A novel microfluidic interfacing strategy was also developed, utilizing heat-shrink tubing and hypodermic needles to produce reliable and low-cost connections between the external fluidic system and the printed scaffold. This approach eliminated the need for bulky adapters and enabled a compact chip design. SEM analysis confirmed that the heat-shrink tubing formed tight seals without intruding into the scaffold lattice regions, preserving perfusion pathways. Perfusion experiments, performed using a push–pull syringe pump and PIV analysis, validated the suitability of this system for future cell studies.
OrmoComp, PEGDA 700, and IP-PDMS all supported hNSC adhesion and viability, each exceeding 70% viability after 3 days in culture. Among the peripheral chip components, PLA lids demonstrated good compatibility, supporting healthy cell attachment and viability comparable to standard culture substrates. In contrast, LCD 3D-printed resins used for chip lids, despite not contacting the media directly, exhibited significant cytotoxicity, likely due to volatile compound release or insufficient post-curing. Although Siraya Tech Blu resin nominally meets ISO 10993-5 biocompatibility standards [
36], the curing conditions applied in this study proved inadequate. These findings underscore that even non-contact components must be carefully evaluated to avoid adverse effects on sensitive neural cultures.
5. Conclusions
In this study, we developed a versatile and modular platform for fabricating perfusable microvascular scaffolds integrated within microfluidic chips using TPL. Leveraging mesh-based design, multi-material printing, and an accessible heat-shrink tubing interface, we successfully produced customizable 3D capillary networks with tunable mechanical properties.

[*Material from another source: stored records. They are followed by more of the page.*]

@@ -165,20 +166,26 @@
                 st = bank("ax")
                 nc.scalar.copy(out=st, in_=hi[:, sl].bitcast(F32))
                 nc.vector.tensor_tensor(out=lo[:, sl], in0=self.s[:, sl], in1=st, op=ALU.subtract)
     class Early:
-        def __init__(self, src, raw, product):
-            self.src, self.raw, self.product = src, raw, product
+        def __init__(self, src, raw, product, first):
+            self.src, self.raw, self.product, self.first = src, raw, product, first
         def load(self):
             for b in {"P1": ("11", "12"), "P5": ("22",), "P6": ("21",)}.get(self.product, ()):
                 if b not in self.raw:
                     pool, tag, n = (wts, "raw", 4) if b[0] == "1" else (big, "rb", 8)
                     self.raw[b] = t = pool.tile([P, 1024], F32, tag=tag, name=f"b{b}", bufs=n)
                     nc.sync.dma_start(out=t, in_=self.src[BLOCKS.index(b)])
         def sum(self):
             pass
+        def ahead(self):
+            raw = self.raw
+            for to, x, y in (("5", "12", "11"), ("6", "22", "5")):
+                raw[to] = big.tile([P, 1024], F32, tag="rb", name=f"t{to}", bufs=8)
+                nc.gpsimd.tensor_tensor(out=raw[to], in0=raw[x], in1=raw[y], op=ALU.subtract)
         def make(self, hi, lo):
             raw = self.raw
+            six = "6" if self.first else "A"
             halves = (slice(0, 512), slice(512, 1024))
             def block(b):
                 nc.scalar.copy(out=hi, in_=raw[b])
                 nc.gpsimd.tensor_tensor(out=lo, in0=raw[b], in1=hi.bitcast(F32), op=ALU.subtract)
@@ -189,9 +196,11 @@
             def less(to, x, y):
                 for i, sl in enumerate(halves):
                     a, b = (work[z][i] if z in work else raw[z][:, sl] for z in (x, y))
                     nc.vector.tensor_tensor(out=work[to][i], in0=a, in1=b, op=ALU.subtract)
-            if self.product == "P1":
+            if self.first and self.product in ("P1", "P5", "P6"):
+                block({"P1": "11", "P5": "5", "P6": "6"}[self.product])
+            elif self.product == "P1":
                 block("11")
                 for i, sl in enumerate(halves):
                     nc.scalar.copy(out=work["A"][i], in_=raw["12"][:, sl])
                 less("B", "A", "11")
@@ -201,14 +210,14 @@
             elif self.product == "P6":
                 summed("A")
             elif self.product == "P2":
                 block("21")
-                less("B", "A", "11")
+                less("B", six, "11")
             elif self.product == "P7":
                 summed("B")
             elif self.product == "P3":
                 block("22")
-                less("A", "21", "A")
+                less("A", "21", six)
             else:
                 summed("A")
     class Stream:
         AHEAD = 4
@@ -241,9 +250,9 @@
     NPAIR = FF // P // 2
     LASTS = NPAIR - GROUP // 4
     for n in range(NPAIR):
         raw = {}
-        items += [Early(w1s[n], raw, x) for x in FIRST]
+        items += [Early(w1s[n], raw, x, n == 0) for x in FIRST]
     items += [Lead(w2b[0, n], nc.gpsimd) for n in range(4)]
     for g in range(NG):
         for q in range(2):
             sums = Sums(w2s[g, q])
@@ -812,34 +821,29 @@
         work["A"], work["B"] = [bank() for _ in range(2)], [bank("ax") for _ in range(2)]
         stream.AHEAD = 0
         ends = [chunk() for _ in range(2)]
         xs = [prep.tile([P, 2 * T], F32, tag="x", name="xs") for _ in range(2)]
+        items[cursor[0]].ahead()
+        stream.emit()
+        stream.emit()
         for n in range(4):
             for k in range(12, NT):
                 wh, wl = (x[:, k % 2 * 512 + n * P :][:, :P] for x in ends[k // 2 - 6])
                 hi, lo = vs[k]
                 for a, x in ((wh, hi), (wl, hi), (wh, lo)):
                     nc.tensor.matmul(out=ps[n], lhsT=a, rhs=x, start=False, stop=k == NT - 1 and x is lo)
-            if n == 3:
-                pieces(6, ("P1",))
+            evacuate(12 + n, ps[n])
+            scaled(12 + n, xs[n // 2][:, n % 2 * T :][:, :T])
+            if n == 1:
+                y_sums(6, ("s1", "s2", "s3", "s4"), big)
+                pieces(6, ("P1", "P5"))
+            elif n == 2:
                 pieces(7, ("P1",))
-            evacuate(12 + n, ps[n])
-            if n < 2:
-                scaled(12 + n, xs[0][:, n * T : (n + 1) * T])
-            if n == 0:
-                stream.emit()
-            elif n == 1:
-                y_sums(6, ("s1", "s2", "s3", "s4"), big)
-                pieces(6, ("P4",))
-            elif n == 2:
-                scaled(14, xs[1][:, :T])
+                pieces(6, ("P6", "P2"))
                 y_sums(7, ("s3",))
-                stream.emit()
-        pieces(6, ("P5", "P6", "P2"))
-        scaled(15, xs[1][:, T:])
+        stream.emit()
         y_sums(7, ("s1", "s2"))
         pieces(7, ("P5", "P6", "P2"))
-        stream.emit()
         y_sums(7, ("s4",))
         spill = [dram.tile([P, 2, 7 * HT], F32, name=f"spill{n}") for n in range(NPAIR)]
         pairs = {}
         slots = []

Rigid (OrmoComp), moderately stiff (PEGDA 700), and soft elastomeric (IP-PDMS) materials were all successfully printed into a multi-material chip configuration. However, PEGDA 700 and IP-PDMS printed structures suffered from deformation after development, requiring a cone-based support structure to maintain fidelity. Flow validation demonstrated that the printed scaffolds supported perfusion at physiologically relevant flow speeds.
Cytocompatibility assays further confirmed that all TPL-printed scaffold materials supported robust human neural stem cell viability and attachment, validating their suitability for neurovascular and brain-on-chip applications. PLA lids demonstrated suitable biocompatibility, while LCD resin lids exhibited significant cytotoxicity, underscoring the importance of carefully selecting and processing all chip components to ensure compatibility with sensitive biological environments.

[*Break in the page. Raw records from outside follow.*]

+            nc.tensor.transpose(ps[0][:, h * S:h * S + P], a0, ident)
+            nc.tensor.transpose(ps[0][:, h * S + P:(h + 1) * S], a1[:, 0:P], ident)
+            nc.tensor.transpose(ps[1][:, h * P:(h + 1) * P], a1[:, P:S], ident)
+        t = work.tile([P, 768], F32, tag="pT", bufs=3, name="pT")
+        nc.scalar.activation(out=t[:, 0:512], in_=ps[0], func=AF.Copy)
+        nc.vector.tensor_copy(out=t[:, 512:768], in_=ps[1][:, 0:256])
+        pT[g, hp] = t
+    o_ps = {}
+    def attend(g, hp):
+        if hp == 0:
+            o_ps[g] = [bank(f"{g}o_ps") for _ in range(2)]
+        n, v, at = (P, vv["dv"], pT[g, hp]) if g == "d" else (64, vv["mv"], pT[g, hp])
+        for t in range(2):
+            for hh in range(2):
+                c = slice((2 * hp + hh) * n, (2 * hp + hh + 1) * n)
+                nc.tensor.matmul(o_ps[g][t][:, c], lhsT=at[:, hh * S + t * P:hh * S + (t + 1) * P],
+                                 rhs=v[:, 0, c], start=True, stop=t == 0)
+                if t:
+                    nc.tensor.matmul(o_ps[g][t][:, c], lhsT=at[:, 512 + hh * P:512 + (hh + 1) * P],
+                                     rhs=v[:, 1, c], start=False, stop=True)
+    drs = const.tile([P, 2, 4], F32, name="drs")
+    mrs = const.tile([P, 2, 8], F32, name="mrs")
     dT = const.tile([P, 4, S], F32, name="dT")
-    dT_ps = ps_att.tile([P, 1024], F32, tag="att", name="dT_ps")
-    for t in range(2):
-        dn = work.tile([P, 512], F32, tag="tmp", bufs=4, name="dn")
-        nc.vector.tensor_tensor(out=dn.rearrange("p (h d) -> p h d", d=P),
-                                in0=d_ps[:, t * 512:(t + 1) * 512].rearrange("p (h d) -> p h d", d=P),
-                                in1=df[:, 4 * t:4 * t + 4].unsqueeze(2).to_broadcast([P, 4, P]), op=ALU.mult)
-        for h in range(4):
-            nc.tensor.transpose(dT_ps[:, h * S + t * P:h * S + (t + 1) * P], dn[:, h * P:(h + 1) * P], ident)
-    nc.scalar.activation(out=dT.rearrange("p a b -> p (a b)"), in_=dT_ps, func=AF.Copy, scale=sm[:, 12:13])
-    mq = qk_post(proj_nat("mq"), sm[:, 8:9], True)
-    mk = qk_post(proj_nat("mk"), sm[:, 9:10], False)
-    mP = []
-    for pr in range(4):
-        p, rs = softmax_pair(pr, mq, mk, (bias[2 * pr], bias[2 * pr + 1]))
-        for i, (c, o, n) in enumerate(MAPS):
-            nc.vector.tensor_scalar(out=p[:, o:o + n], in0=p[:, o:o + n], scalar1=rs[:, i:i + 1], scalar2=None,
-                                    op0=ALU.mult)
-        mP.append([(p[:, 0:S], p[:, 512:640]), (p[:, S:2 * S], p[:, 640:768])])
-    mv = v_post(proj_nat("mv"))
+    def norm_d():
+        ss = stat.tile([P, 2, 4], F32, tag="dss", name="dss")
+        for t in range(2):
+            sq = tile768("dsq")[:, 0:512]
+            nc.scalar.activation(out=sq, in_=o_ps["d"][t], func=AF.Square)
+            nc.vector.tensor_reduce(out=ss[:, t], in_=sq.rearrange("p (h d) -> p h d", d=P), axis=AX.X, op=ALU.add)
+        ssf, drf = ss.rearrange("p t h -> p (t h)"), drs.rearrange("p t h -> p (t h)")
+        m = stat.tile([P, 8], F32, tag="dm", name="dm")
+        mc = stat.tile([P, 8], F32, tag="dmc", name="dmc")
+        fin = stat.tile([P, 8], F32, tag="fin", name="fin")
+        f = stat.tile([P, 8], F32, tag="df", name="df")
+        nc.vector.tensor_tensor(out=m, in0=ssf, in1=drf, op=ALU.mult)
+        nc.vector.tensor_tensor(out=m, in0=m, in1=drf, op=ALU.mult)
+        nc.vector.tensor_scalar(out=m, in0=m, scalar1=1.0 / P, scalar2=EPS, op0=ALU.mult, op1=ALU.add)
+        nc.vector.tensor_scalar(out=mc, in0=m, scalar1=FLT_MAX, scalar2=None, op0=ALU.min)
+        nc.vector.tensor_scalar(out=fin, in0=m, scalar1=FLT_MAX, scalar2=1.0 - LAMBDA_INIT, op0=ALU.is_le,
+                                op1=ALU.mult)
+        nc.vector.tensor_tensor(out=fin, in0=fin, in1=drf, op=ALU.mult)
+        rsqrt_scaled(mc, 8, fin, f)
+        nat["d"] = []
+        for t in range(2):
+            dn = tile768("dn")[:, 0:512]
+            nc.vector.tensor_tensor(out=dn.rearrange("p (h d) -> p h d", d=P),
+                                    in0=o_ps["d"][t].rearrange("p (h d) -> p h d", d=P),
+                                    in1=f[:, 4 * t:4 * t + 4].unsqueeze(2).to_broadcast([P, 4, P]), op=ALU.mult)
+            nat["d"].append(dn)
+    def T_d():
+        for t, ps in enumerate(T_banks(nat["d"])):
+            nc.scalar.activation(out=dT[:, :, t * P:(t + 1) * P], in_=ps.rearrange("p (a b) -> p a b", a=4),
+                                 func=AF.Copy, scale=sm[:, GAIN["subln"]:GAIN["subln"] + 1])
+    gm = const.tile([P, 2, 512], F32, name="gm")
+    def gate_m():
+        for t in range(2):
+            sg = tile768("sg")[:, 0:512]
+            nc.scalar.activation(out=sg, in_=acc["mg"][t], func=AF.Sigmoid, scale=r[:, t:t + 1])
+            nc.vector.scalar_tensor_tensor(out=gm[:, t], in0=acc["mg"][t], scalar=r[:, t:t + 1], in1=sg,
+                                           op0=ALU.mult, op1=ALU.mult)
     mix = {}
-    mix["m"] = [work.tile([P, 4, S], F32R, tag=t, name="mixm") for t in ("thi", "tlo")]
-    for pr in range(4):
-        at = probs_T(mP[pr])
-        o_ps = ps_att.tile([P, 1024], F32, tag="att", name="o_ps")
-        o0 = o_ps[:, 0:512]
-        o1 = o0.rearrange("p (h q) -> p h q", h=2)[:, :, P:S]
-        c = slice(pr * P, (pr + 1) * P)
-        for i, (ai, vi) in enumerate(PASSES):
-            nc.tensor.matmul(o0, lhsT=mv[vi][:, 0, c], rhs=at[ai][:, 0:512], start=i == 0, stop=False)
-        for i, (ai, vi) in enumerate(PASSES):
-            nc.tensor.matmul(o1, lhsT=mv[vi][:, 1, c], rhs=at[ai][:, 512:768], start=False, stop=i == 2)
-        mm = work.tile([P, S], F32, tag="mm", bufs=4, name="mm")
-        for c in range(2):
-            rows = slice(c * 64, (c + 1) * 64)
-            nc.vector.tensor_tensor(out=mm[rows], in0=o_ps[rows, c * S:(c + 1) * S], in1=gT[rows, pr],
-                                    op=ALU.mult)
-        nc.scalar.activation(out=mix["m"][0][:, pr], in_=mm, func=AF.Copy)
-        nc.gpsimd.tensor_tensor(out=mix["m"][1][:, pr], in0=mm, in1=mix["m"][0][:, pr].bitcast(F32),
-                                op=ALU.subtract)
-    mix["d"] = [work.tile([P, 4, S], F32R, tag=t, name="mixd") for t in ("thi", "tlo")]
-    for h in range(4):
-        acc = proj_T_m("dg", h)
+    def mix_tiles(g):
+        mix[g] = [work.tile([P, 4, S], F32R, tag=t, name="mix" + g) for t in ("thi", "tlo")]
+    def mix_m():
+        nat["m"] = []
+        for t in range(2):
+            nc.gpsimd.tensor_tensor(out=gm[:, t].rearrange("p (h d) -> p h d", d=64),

Together, these results establish a versatile and adaptable platform for creating biologically relevant 3D vascular scaffolds in microfluidic systems. Future efforts will focus on incorporating brain endothelial cells to create biomimetic BBB models and integrating microcapillary scaffolds into brain organoid systems to promote maturation and reduce necrosis. These advancements will expand the platform’s utility for neurovascular modeling, disease research, and drug transport studies.